Top of Given entries

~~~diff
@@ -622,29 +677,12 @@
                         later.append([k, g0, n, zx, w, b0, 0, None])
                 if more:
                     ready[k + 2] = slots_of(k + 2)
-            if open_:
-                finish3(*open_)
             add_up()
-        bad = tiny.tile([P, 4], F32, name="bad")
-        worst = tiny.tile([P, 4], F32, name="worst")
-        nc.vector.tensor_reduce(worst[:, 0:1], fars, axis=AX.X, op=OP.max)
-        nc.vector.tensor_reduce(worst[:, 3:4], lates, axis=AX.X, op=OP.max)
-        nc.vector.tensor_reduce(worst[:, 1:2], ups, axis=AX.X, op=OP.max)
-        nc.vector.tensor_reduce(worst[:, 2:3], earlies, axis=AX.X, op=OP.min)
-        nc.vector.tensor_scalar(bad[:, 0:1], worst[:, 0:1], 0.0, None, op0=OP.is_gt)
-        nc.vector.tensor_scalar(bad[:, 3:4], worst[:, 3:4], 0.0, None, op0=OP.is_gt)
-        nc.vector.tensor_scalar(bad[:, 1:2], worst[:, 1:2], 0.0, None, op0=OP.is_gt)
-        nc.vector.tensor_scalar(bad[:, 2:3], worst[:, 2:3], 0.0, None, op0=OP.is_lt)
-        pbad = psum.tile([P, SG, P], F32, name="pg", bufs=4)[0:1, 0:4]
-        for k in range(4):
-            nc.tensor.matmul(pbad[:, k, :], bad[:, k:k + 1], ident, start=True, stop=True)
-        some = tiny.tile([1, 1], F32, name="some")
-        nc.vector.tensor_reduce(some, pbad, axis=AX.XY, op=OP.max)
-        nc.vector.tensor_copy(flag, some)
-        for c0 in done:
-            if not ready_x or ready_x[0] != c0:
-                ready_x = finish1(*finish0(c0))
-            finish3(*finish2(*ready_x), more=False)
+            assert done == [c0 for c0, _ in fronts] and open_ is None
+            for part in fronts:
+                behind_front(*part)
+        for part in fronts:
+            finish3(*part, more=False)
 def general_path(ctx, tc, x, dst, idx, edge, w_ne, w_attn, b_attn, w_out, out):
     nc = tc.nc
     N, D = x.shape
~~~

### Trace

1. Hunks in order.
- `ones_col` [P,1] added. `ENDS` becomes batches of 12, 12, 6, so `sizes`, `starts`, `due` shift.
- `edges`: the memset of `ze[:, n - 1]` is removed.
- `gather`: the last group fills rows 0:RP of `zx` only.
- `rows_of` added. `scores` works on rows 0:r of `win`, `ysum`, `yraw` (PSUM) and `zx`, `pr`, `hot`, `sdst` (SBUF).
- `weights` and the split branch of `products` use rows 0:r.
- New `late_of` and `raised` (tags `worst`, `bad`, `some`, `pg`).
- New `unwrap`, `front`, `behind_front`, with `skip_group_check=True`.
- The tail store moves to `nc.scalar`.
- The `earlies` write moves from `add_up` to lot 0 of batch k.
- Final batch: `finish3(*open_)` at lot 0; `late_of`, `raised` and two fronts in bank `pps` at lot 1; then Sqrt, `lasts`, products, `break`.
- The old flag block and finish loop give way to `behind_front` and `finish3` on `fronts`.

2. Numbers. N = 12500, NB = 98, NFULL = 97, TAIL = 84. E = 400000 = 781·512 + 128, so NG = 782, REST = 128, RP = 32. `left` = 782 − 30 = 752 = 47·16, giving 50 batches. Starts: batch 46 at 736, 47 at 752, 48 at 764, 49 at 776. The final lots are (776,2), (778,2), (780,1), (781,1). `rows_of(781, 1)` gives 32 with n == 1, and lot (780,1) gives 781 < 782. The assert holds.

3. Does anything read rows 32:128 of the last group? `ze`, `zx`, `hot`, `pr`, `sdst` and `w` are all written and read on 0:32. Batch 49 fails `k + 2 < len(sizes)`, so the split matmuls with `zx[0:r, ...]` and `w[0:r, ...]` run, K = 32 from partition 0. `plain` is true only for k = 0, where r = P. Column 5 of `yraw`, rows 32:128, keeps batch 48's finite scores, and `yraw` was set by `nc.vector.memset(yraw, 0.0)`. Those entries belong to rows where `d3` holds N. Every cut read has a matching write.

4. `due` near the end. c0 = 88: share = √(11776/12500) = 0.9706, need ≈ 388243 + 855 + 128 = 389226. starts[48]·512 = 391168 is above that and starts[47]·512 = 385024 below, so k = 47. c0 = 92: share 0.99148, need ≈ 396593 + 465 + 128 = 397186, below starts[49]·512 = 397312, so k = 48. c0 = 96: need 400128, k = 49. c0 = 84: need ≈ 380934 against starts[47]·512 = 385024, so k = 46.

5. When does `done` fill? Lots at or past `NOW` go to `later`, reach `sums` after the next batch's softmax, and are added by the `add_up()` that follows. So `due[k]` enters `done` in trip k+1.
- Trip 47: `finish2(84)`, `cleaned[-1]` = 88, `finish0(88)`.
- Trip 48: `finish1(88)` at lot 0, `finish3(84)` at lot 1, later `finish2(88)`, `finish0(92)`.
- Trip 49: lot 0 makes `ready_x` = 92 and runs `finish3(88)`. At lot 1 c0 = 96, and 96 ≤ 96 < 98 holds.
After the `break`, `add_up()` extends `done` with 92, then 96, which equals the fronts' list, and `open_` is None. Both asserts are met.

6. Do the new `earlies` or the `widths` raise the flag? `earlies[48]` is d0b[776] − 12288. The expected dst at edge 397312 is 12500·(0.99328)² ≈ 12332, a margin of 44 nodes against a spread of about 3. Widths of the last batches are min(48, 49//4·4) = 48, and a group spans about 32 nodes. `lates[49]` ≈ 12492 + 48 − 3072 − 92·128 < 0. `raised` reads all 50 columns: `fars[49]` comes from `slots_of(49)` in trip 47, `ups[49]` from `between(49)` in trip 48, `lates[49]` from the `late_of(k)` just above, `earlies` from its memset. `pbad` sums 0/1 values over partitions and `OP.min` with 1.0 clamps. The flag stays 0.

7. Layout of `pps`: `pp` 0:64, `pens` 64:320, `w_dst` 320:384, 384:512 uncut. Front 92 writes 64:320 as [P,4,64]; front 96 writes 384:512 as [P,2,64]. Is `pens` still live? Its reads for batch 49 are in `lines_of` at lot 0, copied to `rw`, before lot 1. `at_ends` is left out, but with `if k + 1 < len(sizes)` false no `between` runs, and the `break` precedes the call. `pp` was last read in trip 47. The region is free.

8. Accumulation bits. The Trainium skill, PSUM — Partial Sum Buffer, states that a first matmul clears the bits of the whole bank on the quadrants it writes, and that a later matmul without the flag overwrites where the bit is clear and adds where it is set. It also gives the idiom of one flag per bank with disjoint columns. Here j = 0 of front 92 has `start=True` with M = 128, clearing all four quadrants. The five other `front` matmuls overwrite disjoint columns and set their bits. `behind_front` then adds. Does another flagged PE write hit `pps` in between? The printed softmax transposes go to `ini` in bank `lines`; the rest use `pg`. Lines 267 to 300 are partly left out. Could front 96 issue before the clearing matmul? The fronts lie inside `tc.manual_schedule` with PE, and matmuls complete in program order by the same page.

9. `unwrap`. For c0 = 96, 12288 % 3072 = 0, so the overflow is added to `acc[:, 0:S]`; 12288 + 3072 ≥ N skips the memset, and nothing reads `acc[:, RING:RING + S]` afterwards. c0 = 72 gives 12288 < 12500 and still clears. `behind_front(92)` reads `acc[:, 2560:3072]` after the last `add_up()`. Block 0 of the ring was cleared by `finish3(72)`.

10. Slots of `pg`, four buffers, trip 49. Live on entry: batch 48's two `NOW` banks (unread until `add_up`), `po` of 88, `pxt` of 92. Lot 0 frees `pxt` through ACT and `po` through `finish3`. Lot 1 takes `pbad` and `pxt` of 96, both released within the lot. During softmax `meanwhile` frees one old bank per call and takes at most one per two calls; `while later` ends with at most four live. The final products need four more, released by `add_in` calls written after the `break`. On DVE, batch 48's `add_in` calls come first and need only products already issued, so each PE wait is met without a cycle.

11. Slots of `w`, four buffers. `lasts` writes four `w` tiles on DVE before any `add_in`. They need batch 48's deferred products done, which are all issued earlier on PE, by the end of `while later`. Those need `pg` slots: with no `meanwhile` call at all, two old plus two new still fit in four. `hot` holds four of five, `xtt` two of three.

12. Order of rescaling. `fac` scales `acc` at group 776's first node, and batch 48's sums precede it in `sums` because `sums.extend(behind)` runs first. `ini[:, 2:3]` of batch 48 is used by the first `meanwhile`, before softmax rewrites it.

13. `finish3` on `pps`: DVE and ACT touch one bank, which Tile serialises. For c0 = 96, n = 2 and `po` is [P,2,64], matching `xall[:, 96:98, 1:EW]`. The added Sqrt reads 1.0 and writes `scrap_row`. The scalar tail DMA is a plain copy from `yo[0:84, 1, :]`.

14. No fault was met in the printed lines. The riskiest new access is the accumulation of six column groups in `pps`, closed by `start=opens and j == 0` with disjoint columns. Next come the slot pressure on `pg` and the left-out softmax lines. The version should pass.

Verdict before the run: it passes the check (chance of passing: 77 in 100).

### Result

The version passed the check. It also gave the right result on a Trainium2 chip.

Bottom of Given entries

When you reach the line that contains "Verdict before the" in the material above, please copy it and every line after it exactly, stopping only at the last line.

Verdict before the run: it passes the check (chance of passing: 77 in 100).

### Result

The version passed the check. It also gave the right result on a Trainium2 chip.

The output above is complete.